It appears that Microsoft has explored the idea of building Windows entirely around AI in the past, according to a leaked video from a couple of years ago.
Windows Central highlighted a video (see below) that lasts a few minutes and was leaked via the BetaWiki Discord server, and Zac Bowden of our sister site noted that sources have provided assurances that the clip is real. It shows an AI-focused version of Windows built around Copilot and apparently codenamed Aion.
The concept shown is a lightweight web-based operating system, meaning it is built on top of web applications rather than native Windows applications. In other words, it won’t run standard Windows (Win32) software, with the idea being to stream those apps to the desktop if necessary (meaning they run from the cloud, or more specifically, Windows 365, Microsoft’s cloud PC offering).
It’s kind of like Microsoft’s version of ChromeOS, leveraging the cloud, except it’s built around the Edge browser and Copilot.
Copilot runs the program and is the central actor in the Start menu, and the idea is that the AI will provide contextual suggestions here, remembering previous interactions to try to anticipate what the user might need.
In the video, Microsoft explains that Aion aims to break the “traditional app-centric” approach to grouping on the taskbar, instead using ‘Spaces’ that act as groups into which applications, websites or files belonging to the same targets are deposited.
Look
Analysis: AI on or off? He seems more inclined towards the latter.
Spaces’ thematic approach sounds more like the Sets idea that Microsoft toyed with in Windows 10 almost a decade ago, only to abandon the concept. Except this time it’s grouped content organized and curated by AI.
The Aion concept has not been well received by the computing public as you might imagine. One commenter on the video simply states, “This company has completely lost its way.”
Another observes that it’s “like ChromeOS for people who don’t know how to use a computer at all.”
And yet another points out: “How did they make even simple web apps look sluggish and sluggish? One of the strengths of ChromeOS is that it’s very fast even on old, slow machines.”
In fact, there are some people who are not impressed with how clunky and slow the operating system appears to be in the video. However, to be fair to Microsoft, it’s just a conceptual illustration and initial working code (although it must be said that the obvious lack of fluidity doesn’t look good). Bowden explains that the video was recorded sometime in 2024 and that “it’s not clear if this was just a Hackathon project or something else.”
However, the ideas explored within Aion could well be a clue as to where Microsoft is headed with next-generation Windows.

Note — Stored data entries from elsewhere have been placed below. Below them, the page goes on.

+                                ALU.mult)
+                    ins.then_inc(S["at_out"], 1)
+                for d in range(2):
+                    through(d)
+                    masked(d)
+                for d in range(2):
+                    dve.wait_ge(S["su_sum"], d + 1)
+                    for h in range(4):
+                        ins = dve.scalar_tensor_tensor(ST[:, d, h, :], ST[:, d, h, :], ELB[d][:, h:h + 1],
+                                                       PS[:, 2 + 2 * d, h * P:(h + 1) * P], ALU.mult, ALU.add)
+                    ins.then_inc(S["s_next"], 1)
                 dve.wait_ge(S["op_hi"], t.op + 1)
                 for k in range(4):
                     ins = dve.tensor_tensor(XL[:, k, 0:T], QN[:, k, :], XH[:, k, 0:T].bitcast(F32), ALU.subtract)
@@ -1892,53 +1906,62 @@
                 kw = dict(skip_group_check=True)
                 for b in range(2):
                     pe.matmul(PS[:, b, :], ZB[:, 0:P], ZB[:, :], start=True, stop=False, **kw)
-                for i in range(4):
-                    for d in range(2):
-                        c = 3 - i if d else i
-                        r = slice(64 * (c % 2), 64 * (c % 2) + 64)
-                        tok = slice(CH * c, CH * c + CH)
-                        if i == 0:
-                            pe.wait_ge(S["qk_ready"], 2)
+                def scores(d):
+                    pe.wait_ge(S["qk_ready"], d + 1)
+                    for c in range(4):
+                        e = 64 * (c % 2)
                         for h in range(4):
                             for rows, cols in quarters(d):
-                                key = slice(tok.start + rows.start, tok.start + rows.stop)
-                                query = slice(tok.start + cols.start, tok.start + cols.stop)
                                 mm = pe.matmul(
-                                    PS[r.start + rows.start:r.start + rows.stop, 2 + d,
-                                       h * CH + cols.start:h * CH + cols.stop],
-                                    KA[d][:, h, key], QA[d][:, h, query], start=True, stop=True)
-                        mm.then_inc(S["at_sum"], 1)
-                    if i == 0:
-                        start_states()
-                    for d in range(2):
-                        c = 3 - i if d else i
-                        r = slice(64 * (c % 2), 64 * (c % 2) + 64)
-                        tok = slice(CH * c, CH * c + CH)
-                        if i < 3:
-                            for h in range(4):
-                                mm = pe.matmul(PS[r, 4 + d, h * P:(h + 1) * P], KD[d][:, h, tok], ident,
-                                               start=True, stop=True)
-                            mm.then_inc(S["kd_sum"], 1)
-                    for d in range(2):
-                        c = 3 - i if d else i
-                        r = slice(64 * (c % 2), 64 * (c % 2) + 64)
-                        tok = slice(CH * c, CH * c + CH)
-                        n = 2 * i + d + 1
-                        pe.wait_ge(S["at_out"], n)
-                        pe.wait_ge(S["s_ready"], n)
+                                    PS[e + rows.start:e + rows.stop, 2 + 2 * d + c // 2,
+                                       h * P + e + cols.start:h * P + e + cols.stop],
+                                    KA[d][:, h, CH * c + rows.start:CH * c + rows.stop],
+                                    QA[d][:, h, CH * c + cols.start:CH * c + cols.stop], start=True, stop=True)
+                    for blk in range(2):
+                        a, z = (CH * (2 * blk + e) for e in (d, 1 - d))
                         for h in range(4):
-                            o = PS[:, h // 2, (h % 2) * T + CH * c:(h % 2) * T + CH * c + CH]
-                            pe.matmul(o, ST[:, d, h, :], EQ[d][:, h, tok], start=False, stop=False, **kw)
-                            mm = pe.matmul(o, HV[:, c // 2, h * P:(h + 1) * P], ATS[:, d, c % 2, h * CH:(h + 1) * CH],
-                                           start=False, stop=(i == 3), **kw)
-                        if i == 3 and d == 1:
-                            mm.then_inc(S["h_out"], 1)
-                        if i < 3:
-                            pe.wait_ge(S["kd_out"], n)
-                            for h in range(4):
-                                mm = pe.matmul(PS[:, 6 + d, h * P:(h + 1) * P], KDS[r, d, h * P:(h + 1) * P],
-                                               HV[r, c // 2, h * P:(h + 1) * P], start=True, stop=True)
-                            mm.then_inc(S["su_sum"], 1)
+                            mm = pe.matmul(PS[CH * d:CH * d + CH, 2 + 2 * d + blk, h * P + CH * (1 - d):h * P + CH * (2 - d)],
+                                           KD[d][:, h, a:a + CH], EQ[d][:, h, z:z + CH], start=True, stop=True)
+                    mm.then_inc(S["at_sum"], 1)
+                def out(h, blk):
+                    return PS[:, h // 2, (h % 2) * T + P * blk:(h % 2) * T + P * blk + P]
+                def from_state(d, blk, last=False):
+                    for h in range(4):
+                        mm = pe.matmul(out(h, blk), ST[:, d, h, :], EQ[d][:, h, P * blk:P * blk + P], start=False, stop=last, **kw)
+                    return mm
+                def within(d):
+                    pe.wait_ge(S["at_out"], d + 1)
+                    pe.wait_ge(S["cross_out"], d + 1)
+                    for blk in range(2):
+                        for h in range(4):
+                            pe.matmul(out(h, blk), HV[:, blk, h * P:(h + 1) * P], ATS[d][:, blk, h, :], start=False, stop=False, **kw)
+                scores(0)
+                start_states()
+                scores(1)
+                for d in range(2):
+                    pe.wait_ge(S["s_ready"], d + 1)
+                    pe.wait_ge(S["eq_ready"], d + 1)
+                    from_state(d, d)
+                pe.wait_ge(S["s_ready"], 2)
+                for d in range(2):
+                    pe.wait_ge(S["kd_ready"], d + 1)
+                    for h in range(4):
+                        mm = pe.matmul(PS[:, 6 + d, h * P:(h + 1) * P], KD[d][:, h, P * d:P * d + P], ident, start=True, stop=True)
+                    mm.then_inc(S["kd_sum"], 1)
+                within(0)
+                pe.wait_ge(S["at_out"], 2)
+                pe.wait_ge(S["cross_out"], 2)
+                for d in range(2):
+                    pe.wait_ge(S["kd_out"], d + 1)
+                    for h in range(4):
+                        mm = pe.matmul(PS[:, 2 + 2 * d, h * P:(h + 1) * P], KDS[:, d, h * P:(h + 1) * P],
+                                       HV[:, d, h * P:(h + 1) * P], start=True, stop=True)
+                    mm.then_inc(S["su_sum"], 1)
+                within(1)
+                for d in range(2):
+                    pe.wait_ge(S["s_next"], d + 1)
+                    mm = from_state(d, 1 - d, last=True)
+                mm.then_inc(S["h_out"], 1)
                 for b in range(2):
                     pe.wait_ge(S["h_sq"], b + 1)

Which may be worrying to some, of course, but you better get used to these ideas.
While Microsoft has promised to reduce AI excesses in Windows 11, it’s more about streamlining submenus here and there and removing Copilot features from certain apps than any kind of wholesale change in philosophy regarding AI. Windows 11 is getting AI agents, and in fact, they’re the next big thing for the operating system, if Microsoft has anything to do with it (and, oddly enough, it does).
In fact, with Project Solara, Microsoft plans to bring AI agents to all types of devices in the world, beyond simple PCs and phones. Bowden theorizes that perhaps Aion evolved into Solara.
Whatever the case, Aion is still around, believe it or not: Microsoft revealed a new family of local AI models running under the same name in Build 2026. These are a “new generation of small language models that are smaller, faster, and more efficient than our previous Windows OS SLMs,” as Microsoft explains here. Aion is apparently still alive in some form, even if it’s a very different idea than the notion of a completely Copilot-based operating system.